David concluded his talk by reminding everyone that even though human involvement might be lower in unsupervised learning, there is prima facie nothing objective about what is learned.
Reconsidering Randomization – Konstantin Genin
Konstantin somehow managed to smuggle a quite unrelated topic into this ML conference. But that is fine, we like RCTs. He was basically arguing along the lines of Deaton and Cartwright, attacking the notion of RCTs as a gold standard of clinical trials. The ethical costs of RCTs – namely the assignments of trialists to the placebo arm – must be balanced against the epistemic goods they provide. If there are epistemically better tools at hand, one is morally obliged to use them rather than RCTs. So what is the epistemic good RCTs provide and are there alternatives? Konstantin of course thinks that there are. If an unbiased estimator of the average treatment effect is the epistemic goal RCTs provide, he argued, then RCTs are not superior to other experimental designs – which even might have more direct modes of intervening on causal variables. The only remaining question then is why RCTs are still considered the gold standard in clinical science. Is it because practitioners haven’t learned about novel results in experimental design theory?
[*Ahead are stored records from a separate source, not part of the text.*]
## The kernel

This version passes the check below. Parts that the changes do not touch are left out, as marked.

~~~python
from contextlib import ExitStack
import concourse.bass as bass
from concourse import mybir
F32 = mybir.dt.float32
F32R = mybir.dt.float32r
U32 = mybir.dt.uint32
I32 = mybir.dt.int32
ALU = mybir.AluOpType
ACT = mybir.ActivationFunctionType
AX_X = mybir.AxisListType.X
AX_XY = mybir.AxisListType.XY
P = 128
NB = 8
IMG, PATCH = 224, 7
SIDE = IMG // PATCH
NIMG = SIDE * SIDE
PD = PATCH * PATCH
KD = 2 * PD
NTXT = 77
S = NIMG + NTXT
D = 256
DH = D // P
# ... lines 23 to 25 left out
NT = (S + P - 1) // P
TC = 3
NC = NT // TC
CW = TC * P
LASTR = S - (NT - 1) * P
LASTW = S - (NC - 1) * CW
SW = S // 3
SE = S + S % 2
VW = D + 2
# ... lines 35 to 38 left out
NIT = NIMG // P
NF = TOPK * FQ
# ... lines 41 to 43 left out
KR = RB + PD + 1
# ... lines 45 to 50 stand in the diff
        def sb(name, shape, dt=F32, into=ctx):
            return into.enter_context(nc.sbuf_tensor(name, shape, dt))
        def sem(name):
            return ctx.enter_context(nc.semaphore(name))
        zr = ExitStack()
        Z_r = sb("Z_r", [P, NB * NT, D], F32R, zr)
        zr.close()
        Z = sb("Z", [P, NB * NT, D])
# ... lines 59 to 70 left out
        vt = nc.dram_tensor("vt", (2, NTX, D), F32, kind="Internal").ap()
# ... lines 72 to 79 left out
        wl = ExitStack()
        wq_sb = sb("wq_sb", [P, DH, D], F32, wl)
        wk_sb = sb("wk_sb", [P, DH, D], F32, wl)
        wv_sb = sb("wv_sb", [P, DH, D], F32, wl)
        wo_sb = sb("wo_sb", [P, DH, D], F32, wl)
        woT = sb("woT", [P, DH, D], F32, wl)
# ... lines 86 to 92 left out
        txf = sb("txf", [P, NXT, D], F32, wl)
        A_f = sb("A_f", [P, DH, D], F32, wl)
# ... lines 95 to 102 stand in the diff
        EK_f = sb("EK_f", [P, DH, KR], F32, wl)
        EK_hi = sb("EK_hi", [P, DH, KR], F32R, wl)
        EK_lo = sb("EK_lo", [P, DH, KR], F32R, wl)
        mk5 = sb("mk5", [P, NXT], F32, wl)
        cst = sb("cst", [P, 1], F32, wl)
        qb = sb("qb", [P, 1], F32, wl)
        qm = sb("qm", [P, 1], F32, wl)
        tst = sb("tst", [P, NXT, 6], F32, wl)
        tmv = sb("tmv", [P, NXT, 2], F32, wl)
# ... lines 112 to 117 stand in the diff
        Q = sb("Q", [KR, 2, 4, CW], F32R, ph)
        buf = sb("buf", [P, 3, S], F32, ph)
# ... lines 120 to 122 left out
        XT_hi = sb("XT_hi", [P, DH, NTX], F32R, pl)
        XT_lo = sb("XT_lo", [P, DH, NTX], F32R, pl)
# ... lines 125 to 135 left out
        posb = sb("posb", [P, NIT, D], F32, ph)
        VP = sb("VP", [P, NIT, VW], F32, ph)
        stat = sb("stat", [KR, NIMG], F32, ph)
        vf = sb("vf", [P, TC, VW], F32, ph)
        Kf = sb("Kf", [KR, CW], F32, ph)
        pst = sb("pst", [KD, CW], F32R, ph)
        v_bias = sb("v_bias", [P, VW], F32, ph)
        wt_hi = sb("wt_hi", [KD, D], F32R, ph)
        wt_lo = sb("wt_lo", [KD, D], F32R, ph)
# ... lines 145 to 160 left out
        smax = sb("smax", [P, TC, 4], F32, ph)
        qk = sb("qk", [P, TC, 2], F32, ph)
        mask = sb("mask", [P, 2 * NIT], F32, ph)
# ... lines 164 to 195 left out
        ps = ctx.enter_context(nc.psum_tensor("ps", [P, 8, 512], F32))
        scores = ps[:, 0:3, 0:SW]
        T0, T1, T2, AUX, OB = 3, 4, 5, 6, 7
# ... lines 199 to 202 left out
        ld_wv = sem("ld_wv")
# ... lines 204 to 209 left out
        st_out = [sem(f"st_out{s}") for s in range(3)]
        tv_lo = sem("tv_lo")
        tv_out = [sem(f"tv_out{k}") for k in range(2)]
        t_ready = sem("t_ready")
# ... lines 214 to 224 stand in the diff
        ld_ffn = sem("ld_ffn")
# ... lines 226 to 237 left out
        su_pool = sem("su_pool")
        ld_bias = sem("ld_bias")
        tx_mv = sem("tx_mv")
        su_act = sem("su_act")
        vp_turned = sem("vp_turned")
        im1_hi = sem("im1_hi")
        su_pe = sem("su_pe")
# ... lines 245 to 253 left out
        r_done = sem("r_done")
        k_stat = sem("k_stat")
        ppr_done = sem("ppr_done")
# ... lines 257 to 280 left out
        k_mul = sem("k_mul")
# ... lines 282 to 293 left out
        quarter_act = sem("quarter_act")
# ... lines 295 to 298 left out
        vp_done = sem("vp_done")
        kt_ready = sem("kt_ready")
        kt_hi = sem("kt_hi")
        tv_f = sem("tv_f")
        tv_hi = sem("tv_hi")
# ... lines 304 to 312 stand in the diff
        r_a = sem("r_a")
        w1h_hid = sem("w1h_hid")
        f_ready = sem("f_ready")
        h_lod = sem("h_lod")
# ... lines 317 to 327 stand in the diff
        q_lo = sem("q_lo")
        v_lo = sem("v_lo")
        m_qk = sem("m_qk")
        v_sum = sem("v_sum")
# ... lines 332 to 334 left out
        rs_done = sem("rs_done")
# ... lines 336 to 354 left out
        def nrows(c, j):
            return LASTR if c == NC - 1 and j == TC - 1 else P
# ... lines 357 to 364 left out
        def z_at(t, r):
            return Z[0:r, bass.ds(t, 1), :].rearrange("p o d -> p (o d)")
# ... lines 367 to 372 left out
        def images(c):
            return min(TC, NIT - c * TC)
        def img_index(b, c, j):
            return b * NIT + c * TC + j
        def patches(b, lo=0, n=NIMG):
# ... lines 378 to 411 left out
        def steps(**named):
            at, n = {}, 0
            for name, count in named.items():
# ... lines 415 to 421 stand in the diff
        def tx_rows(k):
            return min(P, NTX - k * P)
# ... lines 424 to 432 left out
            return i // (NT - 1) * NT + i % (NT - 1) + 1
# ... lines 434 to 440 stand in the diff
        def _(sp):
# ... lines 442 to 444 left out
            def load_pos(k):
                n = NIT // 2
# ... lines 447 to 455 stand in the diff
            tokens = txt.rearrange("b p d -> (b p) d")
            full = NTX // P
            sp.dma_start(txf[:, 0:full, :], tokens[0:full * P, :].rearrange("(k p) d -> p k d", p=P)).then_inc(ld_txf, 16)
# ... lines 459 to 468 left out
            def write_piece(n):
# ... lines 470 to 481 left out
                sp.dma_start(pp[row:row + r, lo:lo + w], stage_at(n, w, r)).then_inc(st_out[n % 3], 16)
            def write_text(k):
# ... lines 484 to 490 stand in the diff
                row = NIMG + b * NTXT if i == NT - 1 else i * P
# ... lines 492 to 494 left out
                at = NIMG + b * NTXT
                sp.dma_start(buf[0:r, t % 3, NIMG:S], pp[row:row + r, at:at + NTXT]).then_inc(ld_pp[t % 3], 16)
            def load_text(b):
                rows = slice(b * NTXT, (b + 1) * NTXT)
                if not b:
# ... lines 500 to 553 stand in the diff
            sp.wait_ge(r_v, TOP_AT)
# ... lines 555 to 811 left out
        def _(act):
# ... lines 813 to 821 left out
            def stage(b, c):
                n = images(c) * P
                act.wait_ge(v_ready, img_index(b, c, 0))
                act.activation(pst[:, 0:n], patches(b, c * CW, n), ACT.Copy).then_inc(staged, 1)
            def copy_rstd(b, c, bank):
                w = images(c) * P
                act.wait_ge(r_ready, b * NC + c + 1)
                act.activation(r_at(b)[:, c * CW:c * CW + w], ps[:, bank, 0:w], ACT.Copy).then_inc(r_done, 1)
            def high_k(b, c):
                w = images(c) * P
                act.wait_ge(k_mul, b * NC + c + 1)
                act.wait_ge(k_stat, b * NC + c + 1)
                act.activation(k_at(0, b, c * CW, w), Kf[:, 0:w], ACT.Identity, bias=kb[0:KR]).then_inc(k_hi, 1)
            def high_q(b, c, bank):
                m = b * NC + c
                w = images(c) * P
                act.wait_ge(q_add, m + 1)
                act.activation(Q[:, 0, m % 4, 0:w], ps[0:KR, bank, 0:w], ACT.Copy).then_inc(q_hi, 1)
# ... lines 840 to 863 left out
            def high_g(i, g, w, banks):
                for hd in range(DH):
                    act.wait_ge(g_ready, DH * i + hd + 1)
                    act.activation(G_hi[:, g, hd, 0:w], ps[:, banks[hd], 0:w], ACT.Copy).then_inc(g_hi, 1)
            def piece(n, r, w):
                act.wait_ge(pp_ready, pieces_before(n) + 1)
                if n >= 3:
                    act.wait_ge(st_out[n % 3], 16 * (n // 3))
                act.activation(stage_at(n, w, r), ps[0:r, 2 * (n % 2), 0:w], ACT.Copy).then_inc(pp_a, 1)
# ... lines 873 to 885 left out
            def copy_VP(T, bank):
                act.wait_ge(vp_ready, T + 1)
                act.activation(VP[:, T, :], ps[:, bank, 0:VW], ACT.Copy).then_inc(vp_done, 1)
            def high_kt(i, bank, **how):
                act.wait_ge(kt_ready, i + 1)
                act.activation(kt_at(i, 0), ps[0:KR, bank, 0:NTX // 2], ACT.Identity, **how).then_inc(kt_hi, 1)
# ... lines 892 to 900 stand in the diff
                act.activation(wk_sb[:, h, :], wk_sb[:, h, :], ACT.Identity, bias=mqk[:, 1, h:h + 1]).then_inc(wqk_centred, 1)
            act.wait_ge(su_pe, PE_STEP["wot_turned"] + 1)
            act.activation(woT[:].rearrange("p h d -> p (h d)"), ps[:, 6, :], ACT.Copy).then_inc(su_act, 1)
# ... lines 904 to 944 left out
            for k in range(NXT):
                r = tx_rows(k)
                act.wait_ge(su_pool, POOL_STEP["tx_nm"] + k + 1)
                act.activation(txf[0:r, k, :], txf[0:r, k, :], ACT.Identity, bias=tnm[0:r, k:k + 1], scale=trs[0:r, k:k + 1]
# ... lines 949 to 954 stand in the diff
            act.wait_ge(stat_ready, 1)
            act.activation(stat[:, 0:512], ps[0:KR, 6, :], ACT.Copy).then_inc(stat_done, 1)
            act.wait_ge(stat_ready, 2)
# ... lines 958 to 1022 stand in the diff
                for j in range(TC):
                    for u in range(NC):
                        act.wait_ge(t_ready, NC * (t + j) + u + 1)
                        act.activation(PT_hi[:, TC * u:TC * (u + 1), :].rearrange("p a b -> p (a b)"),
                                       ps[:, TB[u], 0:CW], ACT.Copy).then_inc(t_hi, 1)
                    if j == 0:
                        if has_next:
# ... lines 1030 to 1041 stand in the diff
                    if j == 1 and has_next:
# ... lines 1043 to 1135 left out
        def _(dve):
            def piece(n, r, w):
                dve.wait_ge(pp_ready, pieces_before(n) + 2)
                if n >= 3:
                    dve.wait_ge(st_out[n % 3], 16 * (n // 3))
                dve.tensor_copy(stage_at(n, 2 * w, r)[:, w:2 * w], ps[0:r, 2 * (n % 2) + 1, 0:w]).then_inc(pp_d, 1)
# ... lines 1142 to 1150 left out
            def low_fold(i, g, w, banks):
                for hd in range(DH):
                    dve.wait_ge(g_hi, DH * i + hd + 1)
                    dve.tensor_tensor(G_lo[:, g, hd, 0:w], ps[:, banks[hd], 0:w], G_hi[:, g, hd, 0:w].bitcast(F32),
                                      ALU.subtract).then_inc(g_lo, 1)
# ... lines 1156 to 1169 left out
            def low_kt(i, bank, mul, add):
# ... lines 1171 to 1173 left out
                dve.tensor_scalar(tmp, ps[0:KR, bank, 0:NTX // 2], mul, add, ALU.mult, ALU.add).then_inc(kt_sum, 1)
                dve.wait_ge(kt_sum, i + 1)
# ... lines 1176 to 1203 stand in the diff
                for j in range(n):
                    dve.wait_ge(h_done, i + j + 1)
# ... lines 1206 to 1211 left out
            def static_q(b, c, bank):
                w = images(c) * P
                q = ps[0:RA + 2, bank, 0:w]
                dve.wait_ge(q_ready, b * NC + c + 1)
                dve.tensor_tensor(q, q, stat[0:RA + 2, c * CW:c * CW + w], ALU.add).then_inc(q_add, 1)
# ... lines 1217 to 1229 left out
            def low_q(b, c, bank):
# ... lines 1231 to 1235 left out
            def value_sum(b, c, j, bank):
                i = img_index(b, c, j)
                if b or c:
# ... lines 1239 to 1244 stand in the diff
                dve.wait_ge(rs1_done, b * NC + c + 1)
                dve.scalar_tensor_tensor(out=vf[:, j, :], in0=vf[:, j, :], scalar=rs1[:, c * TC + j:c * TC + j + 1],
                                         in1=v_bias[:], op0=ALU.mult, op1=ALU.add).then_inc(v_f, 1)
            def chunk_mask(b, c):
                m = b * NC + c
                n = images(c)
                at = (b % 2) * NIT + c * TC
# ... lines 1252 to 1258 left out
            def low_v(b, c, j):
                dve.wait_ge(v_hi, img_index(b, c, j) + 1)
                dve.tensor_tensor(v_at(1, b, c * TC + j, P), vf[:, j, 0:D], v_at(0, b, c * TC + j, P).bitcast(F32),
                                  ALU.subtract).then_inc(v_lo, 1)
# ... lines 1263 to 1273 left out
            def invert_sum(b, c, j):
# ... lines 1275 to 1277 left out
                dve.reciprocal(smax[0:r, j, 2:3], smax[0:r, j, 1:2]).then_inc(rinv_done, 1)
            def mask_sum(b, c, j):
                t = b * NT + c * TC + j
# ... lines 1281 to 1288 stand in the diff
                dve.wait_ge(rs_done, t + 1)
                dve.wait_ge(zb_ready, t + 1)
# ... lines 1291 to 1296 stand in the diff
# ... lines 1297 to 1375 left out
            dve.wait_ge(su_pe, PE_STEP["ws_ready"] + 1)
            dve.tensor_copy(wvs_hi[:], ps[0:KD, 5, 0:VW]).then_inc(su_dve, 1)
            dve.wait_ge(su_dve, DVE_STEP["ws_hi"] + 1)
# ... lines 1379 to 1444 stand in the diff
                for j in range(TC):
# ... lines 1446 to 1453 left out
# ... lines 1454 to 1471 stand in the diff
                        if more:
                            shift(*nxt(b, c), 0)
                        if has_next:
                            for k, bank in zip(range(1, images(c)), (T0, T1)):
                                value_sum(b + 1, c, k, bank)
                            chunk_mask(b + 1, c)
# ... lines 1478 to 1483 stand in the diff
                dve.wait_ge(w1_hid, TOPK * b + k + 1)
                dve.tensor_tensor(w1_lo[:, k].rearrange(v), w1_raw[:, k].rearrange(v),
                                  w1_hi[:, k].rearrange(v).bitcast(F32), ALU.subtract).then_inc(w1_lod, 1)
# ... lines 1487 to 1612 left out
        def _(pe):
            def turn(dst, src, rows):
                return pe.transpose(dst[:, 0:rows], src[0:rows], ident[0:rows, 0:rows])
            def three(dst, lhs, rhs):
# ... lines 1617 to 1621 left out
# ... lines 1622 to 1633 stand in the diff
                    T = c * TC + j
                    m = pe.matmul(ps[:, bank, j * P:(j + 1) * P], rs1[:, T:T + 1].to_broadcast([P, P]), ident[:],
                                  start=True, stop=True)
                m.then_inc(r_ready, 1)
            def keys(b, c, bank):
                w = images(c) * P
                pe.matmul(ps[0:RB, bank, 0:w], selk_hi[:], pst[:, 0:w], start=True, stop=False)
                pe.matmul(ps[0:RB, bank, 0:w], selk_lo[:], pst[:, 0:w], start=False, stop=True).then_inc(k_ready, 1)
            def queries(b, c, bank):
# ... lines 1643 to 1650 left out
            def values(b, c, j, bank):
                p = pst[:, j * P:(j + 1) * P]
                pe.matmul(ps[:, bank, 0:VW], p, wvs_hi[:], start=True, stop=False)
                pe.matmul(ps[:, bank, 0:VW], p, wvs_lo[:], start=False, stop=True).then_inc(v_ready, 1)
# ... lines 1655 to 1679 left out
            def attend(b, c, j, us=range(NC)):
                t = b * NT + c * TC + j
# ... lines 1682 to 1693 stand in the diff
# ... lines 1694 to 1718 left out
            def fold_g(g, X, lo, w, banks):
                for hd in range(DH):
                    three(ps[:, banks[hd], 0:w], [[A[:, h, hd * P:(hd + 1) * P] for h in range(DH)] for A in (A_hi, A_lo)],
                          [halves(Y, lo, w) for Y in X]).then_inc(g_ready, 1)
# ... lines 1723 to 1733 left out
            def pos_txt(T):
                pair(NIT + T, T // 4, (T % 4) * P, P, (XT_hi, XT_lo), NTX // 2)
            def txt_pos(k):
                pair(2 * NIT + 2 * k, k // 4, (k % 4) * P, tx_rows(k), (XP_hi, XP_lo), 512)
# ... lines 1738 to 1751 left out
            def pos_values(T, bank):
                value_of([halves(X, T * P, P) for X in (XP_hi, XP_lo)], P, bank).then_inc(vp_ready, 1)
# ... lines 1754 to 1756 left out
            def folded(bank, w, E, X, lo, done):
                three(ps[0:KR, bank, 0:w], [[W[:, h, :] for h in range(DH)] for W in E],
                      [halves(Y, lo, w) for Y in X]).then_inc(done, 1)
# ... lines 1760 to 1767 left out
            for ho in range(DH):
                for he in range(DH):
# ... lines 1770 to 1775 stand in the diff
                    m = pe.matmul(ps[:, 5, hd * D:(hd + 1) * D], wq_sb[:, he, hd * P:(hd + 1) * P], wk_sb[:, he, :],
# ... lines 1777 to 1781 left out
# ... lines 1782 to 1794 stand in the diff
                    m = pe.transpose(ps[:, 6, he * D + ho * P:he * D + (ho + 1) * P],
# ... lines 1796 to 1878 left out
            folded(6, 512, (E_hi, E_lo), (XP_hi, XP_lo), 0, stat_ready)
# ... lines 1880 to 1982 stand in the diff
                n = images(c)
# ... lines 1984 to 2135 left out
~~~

Beyond Generalization: A Theory of Robustness in Machine Learning – Timo Freiesleben
Timo bemoaned that the notion of robustness is either woefully vague or very, very narrow in ML. For example ML models should be robust against label shifts, against adversarials etc. – where to draw the line? His aim is to give ML researchers a framework in which they can discuss all their notions of robustness more explicitly. The general aim of his proposal is clarification. So here is how he thinks we should talk about robustness: A target is robust with respect to interventions on a robustness modifier at a certain level of tolerance. Examples for robustness targets are predictions, explanations, deployment performance. Robustness modifiers can be the choice of predictor, performance metric, hyperparameters and much more. The level of tolerance is something we have to agree on before. Timo hopes that this will settle the muddle of confusion that lots of current robustness debates seem to be stuck in.